Hysteria dates back to the second century BC and is, by and large, considered the mental disease that was only applicable to women, though it’s worth noting someone did make up male hysteria at one point as well. In women, hysteria was a physical condition before it was a mental one. Way back it was actually demonological, for whatever that’s worth. It was listed in the DSM until the year 1980. 

Ancient cures ranged from more sex to less sex to herbs and even fire. Sometimes marriage was considered a way to fix it. A roving uterus was blamed for it once and then Freud ushered in the idea of it being a mental condition caused by trauma and repression, And, because this is Freud, his basic reasoning was that female hysteria was a result of women not having a penis. If traditional methods of curing the condition didn’t work, then the idea of uterine massage was offered up. That involved, as you might suspect, massaging the uterus.

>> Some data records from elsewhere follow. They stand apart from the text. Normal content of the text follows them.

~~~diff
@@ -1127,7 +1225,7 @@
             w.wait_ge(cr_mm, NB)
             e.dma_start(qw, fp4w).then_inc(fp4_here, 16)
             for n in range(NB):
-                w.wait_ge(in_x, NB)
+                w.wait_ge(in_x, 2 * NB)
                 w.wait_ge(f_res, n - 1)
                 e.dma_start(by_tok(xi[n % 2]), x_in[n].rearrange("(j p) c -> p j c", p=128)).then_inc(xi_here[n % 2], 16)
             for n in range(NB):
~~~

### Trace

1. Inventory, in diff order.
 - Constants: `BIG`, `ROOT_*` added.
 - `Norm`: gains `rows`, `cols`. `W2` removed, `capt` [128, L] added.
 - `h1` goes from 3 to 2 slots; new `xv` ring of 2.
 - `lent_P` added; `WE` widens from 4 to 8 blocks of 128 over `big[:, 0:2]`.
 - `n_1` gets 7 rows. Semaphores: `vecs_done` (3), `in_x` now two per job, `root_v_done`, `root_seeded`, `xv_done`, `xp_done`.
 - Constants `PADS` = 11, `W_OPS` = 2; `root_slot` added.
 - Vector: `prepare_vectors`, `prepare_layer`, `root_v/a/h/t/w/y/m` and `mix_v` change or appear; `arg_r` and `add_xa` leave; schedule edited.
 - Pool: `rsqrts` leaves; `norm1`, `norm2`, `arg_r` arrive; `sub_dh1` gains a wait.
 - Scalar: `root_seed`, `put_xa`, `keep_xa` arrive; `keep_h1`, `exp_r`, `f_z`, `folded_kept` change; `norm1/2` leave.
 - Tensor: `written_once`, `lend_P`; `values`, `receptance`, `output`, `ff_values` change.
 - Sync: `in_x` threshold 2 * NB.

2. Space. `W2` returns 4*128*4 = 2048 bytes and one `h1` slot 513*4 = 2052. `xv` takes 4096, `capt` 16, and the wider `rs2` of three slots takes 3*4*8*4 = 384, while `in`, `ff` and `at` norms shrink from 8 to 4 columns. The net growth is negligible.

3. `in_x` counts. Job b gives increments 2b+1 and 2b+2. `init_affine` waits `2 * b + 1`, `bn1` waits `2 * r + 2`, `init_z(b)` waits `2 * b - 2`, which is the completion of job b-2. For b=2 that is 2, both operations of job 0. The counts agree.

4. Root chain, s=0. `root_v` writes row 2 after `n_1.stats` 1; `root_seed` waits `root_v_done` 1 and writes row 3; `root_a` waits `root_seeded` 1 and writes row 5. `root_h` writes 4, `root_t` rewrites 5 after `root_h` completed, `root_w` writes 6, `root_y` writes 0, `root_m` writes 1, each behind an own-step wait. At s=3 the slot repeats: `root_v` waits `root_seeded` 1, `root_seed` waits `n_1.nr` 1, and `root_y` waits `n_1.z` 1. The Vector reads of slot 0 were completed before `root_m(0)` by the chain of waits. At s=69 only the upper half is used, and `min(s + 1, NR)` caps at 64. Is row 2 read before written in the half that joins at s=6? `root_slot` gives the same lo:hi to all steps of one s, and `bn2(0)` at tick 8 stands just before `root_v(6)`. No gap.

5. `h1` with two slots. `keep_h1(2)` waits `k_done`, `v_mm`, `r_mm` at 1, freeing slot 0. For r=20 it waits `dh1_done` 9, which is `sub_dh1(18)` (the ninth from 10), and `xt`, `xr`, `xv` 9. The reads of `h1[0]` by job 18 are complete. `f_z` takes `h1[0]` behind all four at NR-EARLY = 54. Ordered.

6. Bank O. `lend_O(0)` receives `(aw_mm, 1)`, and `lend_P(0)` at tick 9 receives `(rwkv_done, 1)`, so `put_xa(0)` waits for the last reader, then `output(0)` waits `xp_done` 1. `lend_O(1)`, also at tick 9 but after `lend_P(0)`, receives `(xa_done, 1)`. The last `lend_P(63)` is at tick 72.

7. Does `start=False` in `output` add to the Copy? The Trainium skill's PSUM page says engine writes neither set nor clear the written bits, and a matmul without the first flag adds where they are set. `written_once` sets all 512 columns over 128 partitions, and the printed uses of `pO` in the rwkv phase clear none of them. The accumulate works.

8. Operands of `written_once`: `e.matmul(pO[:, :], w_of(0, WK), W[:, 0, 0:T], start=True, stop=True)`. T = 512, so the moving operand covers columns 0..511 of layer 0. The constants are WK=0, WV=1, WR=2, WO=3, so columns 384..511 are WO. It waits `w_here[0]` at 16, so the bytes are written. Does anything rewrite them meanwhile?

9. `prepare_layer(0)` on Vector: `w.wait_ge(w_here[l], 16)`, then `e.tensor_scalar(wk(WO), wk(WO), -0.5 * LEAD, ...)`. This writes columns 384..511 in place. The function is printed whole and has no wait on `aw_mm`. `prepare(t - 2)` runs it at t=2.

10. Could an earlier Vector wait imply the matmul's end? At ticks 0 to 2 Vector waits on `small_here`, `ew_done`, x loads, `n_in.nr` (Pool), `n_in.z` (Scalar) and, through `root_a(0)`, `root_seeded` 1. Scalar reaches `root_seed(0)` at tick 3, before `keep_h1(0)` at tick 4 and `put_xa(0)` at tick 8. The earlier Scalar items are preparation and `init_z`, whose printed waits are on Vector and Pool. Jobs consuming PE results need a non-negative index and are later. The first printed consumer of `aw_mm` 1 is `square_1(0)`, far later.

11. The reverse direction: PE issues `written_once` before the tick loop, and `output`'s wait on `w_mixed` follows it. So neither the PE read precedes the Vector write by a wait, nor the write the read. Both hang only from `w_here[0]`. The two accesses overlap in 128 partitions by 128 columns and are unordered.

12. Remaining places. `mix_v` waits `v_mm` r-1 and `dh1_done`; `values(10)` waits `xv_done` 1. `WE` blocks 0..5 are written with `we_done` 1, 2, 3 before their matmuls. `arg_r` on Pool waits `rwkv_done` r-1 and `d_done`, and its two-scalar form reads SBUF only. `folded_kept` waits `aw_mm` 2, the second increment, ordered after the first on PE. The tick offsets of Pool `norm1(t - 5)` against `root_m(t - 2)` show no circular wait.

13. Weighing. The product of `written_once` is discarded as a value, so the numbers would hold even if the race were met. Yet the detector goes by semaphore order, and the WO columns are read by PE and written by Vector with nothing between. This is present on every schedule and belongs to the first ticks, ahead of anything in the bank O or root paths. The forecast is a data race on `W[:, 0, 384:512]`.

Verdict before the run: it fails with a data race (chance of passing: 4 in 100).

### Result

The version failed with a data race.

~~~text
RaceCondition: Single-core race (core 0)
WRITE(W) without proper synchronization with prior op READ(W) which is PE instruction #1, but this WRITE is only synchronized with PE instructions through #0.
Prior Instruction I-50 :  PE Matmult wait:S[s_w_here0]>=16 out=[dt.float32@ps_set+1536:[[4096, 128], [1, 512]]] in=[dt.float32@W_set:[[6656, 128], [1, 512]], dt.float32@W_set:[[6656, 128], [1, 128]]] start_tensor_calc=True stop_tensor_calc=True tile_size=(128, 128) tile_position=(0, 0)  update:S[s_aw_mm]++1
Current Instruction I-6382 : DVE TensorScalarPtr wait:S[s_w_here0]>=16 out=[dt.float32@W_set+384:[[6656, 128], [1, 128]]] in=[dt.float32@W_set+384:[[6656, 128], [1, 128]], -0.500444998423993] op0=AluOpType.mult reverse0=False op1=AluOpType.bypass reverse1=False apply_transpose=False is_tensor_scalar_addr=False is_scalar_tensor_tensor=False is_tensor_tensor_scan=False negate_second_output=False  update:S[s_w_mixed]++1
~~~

This came from a technique first developed to treat a prolapsed anus and involved some fairly invasive manual stimulation. Clinics used to treat over 100 patients per day. 

1. Drapetomania, the Slave Disease

The first slave ship arrived in America in 1619 and for the next 246 years, until the passing of the 13th Amendment, slavery was perfectly legal. During that time, slaves were not regarded as people, but that didn’t stop some backward thinking doctors from trying to both treat them as people and then act like they were broken in some way for not wanting to be slaves. Chiefly, this was the work of Samuel A. Cartwright.

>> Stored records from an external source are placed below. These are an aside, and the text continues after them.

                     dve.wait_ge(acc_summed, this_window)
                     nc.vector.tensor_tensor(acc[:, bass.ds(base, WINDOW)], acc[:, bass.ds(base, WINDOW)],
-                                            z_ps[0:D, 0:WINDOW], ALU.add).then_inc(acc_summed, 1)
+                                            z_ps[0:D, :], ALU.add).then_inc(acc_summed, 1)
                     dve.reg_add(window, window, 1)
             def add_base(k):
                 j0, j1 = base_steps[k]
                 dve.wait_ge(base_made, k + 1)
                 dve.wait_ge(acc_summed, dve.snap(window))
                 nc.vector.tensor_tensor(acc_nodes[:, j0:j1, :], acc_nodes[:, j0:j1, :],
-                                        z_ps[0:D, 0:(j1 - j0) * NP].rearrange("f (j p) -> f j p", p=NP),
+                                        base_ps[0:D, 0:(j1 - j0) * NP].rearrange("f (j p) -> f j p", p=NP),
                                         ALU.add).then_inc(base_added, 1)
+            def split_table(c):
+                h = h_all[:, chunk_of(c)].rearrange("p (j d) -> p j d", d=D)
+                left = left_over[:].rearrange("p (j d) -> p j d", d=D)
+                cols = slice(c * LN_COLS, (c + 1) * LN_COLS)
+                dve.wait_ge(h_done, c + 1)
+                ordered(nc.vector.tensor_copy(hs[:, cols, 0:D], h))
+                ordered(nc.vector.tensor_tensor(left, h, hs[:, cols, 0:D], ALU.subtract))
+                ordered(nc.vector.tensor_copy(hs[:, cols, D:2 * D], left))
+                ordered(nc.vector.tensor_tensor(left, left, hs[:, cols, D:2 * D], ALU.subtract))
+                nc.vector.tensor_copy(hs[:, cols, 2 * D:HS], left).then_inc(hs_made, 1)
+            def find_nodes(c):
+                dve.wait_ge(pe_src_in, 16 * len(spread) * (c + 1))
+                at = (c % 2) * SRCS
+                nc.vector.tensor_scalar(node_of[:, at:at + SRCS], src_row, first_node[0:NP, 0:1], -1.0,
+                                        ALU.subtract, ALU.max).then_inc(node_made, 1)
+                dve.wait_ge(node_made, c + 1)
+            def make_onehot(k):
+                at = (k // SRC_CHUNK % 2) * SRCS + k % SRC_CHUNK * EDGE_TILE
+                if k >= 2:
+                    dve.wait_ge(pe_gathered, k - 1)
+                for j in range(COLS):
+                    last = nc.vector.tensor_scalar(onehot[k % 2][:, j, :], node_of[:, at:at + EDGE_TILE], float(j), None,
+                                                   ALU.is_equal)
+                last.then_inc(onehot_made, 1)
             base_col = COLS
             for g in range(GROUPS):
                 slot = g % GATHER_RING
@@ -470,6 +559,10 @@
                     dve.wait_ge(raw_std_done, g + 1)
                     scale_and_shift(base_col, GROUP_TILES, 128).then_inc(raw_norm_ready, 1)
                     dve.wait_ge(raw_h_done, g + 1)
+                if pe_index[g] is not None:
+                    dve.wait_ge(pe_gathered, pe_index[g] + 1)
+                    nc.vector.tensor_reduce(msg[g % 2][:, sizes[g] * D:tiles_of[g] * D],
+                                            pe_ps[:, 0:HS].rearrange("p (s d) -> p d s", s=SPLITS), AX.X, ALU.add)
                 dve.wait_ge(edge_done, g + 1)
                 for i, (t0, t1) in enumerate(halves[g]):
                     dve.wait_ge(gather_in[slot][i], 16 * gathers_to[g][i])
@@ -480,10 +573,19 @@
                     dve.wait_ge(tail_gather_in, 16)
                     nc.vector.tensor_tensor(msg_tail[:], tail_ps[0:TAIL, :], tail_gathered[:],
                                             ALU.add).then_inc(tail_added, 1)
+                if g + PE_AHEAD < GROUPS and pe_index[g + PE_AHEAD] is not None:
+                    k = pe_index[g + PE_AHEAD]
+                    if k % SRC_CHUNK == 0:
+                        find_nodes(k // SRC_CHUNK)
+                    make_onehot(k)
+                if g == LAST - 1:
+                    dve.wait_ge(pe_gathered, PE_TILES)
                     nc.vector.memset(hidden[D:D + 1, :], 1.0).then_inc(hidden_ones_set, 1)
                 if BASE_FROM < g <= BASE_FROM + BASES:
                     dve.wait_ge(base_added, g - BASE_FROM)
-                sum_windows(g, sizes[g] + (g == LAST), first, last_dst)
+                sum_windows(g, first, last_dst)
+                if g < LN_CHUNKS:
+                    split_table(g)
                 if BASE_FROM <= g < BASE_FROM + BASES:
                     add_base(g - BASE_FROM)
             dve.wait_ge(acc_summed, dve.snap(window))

Cartwright was a medical doctor and believe there must have been some disease at play for any slave who tried to flee bondage. He called this condition drapetomania and it could be cured by slave owners whipping it out of their slaves or cutting off their toes.

The lengths Cartwright went to in an effort to justify slavery from a scientific point of view are shocking by today’s standards. He claimed, medically, that a slave was incapable of being happy unless they were a slave and that they had immature nervous systems and small brains. 

All of this fed into the propaganda spread by slave owners that slaves were actually benefitting from their position and that slave owners were basically doing their slaves a favor.